Quinta-feira, 18 de setembro de 2025
Por Redação do Jornal O Sul | 18 de setembro de 2025
O capitalismo contemporâneo, apesar de sua notável capacidade de adaptação, vem revelando fissuras cada vez mais profundas. Uma delas, talvez a mais dramática, é a crescente instabilidade das condições de trabalho. A precarização da legislação trabalhista, o desemprego estrutural provocado por novas tecnologias, especialmente a Inteligência Artificial, compõem um cenário em que a proteção social se retrai e cresce a sensação de desemparo e ressentimento. Nesse vazio, floresce uma doutrina liberal que transfere ao indivíduo a total responsabilidade por seu destino, sob a sedutora roupagem do empreendedorismo e a promessa da meritocracia.
A narrativa é poderosa: você pode, você consegue, basta querer. Mas, por trás do discurso de empoderamento, esconde-se uma armadilha. O peso das incertezas e dos fracassos é colocado unicamente sobre os ombros de cada trabalhador, como se fatores estruturais, tais como a desigualdade, acesso desigual à educação, fragilidade institucional, não tivessem papel algum. O resultado é a corrosão do senso coletivo e o enfraquecimento dos mecanismos de representação dos trabalhadores, como sindicatos e associações. O diálogo entre capital e trabalho, já rarefeito, torna-se ainda mais difícil.
Esse movimento é reforçado pela transformação da base produtiva brasileira. O declínio da indústria, outrora motor de empregos qualificados, coincide com a ascensão do agronegócio. Mas este, embora estratégico na geração de renda e exportações, é cada vez mais intensivo em tecnologia, e não em mão de obra.
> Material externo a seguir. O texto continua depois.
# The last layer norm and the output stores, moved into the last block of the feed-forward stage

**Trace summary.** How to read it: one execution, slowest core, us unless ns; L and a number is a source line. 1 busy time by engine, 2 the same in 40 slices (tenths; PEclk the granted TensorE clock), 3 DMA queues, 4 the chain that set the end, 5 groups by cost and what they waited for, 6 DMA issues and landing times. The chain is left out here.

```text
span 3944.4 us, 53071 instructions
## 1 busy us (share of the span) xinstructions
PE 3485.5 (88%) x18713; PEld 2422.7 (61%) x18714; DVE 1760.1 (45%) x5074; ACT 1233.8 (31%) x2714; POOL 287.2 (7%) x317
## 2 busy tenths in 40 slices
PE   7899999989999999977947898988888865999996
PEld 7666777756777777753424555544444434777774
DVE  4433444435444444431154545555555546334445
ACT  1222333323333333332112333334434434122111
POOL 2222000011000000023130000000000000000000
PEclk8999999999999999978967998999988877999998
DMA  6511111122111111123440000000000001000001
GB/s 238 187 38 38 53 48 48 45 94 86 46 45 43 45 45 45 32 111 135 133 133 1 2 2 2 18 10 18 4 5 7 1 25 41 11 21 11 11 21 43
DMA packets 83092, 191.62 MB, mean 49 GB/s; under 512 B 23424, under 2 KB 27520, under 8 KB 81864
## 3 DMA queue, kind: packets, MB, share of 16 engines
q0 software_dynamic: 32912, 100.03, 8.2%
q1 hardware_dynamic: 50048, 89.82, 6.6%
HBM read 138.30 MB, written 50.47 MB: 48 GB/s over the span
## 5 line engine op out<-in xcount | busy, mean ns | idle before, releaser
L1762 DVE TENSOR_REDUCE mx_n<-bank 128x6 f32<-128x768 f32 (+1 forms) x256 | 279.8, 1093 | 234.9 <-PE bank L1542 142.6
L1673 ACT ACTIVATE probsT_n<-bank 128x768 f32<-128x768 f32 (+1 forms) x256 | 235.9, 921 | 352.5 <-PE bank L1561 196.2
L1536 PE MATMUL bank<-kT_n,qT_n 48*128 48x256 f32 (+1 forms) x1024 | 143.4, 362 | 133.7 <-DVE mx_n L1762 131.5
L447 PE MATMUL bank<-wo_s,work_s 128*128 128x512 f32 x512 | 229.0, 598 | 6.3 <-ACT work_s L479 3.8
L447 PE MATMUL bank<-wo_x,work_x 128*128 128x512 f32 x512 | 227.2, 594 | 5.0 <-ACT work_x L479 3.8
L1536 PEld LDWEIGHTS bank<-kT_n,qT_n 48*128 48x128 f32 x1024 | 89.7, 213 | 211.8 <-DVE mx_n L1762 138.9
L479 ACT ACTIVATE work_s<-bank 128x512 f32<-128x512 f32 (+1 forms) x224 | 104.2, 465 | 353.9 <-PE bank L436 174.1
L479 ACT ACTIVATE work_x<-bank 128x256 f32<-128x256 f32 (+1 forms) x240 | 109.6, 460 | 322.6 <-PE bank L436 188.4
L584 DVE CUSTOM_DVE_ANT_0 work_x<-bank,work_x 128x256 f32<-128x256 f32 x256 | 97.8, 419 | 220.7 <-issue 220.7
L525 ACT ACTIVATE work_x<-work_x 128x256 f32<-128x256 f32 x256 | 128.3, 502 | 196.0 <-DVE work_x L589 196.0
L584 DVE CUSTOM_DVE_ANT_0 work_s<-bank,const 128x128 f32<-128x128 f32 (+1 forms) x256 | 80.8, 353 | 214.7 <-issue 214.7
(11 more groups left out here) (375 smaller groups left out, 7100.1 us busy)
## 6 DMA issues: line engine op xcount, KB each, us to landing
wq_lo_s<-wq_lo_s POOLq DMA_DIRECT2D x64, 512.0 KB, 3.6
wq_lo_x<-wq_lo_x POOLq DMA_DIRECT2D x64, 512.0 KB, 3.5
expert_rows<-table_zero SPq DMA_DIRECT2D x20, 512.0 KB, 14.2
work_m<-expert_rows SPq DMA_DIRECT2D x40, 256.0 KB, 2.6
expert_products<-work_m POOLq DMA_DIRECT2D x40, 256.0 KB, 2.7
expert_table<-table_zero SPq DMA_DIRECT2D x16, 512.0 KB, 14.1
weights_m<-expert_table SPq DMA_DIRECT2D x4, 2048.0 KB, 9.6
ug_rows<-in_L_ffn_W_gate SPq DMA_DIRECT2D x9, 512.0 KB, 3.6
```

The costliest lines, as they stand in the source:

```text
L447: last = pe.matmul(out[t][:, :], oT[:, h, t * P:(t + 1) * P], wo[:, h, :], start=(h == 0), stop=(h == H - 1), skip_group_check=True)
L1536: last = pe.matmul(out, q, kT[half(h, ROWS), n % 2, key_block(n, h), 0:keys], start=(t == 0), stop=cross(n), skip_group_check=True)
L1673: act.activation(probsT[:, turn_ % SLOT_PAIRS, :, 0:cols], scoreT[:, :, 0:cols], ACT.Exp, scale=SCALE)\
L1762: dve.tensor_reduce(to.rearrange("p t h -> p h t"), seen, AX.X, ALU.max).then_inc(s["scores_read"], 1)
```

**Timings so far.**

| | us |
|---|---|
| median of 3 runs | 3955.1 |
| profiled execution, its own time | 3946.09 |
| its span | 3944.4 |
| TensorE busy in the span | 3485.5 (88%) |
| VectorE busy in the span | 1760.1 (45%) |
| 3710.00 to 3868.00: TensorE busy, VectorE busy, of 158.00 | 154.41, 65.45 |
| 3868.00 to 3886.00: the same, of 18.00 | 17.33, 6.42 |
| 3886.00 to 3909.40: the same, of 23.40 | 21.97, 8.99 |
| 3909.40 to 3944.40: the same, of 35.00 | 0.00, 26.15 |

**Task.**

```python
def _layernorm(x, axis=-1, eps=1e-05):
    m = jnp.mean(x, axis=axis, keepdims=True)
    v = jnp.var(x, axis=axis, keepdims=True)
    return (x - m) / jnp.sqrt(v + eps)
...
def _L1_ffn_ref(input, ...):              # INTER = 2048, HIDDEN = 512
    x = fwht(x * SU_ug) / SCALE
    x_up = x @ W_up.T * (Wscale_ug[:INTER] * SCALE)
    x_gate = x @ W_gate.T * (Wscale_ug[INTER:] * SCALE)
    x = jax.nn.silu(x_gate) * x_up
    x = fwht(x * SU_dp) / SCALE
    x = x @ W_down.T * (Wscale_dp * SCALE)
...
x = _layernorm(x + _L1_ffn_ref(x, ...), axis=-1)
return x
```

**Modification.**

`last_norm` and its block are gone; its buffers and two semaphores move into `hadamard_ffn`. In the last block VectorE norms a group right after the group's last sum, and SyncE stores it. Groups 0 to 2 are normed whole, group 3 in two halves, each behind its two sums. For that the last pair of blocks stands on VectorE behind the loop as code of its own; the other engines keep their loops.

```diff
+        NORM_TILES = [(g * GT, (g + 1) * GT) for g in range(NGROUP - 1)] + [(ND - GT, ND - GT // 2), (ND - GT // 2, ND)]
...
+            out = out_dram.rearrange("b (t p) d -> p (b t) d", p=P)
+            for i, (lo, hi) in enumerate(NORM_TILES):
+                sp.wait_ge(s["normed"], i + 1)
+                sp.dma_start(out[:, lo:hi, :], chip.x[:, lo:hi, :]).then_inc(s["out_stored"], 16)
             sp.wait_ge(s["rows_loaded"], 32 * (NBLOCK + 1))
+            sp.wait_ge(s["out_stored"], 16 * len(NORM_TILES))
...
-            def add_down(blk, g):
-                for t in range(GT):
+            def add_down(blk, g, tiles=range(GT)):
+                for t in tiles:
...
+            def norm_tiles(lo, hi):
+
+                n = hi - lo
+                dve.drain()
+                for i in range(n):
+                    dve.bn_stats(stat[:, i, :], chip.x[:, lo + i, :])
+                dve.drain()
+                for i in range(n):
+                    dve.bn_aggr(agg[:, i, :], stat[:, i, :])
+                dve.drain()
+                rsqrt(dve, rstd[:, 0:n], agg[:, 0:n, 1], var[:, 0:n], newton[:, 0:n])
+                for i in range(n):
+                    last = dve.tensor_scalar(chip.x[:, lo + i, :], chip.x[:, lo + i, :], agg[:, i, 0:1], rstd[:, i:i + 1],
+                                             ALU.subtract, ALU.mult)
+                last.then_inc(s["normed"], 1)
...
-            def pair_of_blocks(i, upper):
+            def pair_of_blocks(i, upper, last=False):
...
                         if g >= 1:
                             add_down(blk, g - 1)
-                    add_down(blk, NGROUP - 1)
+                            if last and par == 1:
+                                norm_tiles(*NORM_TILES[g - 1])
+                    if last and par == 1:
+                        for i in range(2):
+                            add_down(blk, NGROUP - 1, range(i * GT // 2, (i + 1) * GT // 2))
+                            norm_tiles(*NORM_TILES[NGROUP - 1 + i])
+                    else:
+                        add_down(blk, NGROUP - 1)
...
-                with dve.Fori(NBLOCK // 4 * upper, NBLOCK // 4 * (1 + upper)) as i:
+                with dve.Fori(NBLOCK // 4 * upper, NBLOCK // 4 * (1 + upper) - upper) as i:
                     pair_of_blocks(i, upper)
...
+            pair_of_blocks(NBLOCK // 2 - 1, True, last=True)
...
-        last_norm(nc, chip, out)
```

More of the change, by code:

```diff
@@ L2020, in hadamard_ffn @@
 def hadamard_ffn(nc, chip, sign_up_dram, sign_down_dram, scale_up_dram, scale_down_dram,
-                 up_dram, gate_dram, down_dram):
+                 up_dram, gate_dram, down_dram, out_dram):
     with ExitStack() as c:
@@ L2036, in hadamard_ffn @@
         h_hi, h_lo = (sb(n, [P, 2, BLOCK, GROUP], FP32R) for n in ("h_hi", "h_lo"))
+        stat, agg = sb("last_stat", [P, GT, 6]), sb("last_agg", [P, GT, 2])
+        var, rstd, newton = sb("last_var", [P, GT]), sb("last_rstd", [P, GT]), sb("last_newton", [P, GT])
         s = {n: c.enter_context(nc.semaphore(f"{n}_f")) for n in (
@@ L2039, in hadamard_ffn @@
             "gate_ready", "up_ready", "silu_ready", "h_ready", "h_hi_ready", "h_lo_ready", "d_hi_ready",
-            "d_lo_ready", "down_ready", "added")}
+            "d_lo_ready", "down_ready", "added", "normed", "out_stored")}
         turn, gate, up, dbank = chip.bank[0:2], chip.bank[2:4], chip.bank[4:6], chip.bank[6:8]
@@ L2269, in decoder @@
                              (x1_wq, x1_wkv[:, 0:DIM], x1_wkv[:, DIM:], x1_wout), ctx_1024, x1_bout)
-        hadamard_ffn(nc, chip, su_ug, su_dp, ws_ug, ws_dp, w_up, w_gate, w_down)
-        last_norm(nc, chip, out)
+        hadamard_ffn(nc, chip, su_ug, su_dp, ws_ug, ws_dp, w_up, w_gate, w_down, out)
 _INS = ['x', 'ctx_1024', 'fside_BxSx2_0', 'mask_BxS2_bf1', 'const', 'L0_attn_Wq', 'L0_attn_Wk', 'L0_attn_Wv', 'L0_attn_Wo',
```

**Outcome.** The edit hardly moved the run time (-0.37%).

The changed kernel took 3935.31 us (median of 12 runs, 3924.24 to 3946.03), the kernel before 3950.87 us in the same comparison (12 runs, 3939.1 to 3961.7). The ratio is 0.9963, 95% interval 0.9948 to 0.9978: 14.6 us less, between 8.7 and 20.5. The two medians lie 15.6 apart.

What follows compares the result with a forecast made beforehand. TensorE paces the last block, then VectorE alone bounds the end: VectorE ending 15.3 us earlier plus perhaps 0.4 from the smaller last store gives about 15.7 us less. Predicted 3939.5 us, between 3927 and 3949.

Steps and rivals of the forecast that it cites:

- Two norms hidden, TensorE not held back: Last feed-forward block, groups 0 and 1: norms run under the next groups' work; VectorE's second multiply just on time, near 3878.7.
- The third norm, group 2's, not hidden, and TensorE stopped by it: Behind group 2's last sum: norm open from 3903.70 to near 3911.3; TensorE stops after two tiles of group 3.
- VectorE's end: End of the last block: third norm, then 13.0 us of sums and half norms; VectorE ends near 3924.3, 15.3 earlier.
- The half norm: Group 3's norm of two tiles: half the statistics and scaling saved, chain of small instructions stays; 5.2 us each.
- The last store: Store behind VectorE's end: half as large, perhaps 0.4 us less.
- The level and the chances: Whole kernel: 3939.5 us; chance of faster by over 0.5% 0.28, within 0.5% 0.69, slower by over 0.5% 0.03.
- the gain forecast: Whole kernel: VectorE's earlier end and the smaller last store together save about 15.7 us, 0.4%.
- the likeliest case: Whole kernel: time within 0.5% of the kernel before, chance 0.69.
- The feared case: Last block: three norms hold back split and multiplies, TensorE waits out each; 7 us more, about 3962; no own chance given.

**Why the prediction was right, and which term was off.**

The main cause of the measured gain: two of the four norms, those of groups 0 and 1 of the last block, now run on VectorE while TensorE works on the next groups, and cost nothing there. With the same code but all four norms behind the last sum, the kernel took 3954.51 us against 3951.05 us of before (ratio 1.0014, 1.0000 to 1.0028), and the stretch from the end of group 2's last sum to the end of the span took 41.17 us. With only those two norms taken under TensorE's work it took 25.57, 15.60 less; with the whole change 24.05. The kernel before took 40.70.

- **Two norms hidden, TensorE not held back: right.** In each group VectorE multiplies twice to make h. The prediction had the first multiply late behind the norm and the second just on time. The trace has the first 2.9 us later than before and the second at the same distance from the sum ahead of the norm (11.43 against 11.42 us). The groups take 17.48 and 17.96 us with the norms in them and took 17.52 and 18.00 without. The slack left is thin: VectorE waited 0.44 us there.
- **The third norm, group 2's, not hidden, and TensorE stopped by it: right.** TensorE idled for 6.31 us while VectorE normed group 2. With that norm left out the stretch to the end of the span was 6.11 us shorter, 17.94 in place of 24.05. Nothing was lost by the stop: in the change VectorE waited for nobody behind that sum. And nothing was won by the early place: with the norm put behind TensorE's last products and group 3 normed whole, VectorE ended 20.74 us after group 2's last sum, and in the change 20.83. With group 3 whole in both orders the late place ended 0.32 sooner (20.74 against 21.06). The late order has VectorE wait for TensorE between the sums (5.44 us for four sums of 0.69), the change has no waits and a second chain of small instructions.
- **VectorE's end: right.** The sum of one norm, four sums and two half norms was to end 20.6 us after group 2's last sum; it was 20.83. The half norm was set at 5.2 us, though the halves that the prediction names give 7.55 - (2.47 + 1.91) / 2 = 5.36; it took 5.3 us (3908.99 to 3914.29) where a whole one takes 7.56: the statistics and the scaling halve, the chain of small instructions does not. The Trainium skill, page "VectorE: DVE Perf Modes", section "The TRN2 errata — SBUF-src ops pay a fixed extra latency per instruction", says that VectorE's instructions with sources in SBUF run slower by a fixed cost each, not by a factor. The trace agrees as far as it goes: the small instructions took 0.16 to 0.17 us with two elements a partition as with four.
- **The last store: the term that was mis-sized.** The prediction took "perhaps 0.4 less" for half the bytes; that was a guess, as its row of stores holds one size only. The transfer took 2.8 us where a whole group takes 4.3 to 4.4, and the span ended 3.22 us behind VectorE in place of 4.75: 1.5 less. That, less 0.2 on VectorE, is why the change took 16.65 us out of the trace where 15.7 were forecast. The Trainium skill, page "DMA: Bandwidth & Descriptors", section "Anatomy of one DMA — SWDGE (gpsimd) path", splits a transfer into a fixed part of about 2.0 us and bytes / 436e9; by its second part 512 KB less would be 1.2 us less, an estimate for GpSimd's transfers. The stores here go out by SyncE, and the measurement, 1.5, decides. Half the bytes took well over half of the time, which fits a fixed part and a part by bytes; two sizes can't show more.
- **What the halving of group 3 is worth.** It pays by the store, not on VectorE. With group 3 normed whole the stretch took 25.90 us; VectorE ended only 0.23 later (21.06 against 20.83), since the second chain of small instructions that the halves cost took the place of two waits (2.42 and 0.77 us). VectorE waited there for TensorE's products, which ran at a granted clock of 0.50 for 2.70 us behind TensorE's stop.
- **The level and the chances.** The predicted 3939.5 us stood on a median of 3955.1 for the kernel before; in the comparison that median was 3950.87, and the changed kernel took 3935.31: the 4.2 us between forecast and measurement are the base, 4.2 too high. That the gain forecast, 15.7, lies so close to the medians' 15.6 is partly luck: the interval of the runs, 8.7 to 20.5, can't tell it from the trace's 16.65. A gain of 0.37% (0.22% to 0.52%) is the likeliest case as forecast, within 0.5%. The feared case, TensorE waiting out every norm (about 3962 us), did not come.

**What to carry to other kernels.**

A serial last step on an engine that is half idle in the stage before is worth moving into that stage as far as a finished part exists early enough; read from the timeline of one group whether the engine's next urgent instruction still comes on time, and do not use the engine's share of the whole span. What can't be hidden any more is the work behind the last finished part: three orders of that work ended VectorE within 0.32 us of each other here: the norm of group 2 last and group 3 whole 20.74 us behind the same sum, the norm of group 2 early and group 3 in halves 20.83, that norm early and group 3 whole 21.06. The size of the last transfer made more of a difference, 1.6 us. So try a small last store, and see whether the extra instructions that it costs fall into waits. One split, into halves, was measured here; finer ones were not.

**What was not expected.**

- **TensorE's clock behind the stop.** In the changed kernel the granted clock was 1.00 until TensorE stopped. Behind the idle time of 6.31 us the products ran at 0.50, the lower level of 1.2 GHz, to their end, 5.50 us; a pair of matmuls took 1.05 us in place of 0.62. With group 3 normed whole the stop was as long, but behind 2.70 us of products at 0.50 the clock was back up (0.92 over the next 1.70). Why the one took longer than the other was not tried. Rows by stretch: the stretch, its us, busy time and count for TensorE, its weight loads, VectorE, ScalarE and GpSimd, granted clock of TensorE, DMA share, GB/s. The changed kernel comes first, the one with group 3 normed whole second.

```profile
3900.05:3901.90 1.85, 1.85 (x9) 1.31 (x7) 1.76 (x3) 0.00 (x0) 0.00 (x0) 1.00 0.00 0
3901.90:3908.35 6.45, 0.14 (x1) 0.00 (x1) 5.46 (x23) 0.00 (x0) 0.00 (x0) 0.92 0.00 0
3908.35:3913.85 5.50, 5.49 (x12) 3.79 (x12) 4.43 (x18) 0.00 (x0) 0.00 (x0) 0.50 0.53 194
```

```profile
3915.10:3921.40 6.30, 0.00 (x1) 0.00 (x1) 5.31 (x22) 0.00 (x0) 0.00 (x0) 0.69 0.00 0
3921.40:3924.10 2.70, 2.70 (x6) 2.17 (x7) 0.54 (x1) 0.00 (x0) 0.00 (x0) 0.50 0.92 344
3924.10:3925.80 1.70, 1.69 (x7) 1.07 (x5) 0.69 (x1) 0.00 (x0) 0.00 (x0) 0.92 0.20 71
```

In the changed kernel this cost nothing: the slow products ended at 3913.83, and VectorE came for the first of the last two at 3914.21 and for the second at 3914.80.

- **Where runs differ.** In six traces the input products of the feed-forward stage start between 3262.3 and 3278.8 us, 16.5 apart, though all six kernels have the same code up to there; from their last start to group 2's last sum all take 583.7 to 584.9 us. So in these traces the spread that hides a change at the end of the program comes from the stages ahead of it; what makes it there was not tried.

Sem indústria nem campo capazes de absorver grandes contingentes, resta ao setor de serviços acolher milhões de trabalhadores, em sua maioria desqualificados. O resultado é um retrato preocupante, no qual, apesar das atuais baixas taxas de desemprego, milhões de desempregados convivem com uma realidade de subocupação, compondo um exército de vulneráveis. O Bolsa Família, nesse contexto, ajuda a minimizar o problema, mas não resolve estruturalmente a questão das baixas remunerações por falta de qualificação, um dos problemas centrais de nossa economia. Sem qualificação, não tornamos complexa nossa produção, girando em círculos durante décadas sem que o País consiga vislumbrar ascender à elite dos países desenvolvidos.
Nesse contexto, a ideologia do empreendedorismo atua como bálsamo e veneno. De um lado, estimula criatividade, autonomia e autodesenvolvimento. De outro, mascara a desigualdade estrutural, transformando a sobrevivência em um teste darwinista de adaptação individual no qual prevalece a lógica do vença ou desapareça. Ao invés de solidariedade, reforça-se o individualismo. Em vez de cooperação, a competição predatória.
A transição do capitalismo industrial para o capitalismo de serviços e plataformas digitais, agora potencializada pela inteligência artificial, não é apenas econômica, é civilizatória. O desafio não está apenas em criar empregos, mas em repensar as bases de proteção social e reconstruir, em novas condições, as entidades de representação dos trabalhadores. A fragmentação das relações de trabalho exige organizações mais flexíveis, capazes de dialogar com múltiplas formas de vínculo e novas categorias profissionais.
Para o Brasil, dois caminhos se impõem. No curto prazo, a manutenção e qualificação dos programas sociais de apoio à renda básica, capaz de oferecer dignidade mínima aos milhões que, estruturalmente, não encontrarão lugar no mercado formal. No médio e longo prazo, a aposta inescapável é na educação. Não uma educação retórica, mas um projeto robusto, voltado para as competências do século XXI, com densidade tecnológica, humanística e cidadã.
Aos trabalhadores, restará, sim, um percurso mais solitário e arriscado. Mas não é inevitável que ele seja desamparado. A escolha é coletiva: ou entregamos o futuro à lógica selvagem da sobrevivência dos mais adaptados, ou construímos um pacto social renovado, que concilie inovação com proteção, autonomia com solidariedade. O destino, afinal, não precisa ser apenas individual.